Exercise aim: Once the line with "Core 0: PE waits for SP, SP waits for PE." is found in the data, output it and each following line exactly, up to and including the line with "Core 0: PE is", and nothing before or after.

Items from a dataset
═══

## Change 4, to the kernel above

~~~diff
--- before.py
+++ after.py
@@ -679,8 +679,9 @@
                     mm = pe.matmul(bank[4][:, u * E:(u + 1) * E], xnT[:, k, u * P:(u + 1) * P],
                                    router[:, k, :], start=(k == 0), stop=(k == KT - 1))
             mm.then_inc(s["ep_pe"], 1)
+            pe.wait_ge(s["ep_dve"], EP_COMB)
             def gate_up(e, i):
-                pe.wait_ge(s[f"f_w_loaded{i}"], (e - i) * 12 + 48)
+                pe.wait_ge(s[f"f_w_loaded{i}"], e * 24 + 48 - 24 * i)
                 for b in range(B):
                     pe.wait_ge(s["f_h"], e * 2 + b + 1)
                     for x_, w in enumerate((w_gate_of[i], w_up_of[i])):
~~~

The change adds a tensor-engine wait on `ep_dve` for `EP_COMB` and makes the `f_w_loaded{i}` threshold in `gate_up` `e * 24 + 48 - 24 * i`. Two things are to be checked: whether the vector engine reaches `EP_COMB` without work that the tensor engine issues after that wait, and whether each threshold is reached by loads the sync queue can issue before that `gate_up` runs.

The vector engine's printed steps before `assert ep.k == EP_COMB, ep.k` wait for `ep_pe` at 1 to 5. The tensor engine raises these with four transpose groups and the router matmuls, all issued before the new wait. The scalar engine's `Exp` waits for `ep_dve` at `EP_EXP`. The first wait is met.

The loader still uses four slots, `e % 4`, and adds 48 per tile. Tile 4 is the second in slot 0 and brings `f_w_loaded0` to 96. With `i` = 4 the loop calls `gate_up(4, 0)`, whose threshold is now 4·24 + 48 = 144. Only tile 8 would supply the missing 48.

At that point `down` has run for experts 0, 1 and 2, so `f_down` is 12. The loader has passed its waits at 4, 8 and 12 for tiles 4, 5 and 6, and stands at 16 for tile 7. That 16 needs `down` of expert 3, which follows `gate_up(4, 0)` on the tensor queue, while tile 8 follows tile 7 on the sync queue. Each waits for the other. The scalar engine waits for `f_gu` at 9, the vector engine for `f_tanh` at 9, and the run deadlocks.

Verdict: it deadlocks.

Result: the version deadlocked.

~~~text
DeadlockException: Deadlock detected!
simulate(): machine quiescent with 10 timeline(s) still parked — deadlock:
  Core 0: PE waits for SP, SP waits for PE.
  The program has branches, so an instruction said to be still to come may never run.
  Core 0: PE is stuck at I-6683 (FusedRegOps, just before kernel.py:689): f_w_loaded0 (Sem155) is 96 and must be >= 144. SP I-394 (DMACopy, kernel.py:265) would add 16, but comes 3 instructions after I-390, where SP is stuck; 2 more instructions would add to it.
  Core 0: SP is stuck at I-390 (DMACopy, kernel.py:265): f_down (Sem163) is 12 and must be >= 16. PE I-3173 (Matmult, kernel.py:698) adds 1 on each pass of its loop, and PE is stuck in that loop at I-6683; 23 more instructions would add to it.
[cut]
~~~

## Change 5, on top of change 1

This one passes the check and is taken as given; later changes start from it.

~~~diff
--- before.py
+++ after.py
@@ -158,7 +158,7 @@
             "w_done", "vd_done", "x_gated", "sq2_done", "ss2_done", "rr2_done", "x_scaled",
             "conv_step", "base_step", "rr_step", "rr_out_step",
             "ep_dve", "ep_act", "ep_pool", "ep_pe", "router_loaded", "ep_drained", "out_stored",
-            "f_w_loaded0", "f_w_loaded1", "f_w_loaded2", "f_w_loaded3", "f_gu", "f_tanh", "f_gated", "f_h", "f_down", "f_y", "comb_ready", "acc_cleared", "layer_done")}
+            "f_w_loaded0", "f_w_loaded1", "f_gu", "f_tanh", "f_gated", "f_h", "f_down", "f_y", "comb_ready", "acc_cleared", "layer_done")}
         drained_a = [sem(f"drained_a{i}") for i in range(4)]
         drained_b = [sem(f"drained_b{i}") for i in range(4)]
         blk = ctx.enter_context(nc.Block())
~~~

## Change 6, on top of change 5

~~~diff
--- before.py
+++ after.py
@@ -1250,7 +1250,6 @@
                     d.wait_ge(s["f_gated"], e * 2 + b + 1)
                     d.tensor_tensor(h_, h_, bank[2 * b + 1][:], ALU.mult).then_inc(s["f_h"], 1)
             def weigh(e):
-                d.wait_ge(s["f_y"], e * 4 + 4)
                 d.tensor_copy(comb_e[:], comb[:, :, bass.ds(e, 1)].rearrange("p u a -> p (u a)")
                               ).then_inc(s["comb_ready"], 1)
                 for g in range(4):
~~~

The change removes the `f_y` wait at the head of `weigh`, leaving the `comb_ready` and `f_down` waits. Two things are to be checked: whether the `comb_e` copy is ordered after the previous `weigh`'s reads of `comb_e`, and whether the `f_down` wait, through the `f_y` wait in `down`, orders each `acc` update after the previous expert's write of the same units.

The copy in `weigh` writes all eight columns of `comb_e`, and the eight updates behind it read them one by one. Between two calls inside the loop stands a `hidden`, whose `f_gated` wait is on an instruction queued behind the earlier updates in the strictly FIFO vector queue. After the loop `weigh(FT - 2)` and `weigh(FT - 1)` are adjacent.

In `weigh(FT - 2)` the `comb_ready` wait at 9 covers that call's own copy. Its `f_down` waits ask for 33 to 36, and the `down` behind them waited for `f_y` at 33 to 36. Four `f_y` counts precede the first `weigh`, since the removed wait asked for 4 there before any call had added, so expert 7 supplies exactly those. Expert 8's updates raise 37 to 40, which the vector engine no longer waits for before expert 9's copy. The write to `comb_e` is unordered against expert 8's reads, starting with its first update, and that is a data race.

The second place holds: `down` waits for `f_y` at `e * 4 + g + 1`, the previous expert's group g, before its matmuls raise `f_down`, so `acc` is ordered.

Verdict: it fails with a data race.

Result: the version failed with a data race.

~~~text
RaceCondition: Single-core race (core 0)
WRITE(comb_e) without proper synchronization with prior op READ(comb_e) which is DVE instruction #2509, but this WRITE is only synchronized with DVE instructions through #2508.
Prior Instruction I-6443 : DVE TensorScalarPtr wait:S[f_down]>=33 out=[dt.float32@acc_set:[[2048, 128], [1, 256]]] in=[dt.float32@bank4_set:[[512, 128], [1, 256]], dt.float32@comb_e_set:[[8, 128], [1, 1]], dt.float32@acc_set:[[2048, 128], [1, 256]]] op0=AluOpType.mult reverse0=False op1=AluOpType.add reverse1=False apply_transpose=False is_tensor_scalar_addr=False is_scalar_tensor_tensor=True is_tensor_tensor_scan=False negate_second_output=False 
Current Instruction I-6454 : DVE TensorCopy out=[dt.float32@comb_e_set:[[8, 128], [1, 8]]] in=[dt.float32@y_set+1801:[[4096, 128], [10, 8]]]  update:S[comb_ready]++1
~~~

═══

Exercise response:
  Core 0: PE waits for SP, SP waits for PE.
  The program has branches, so an instruction said to be still to come may never run.
  Core 0: PE is stuck at I-6683 (FusedRegOps, just before kernel.py:689): f_w_loaded0 (Sem155) is 96 and must be >= 144. SP I-394 (DMACopy, kernel.py:265) would add 16, but comes 3 instructions after I-390, where SP is stuck; 2 more instructions would add to it.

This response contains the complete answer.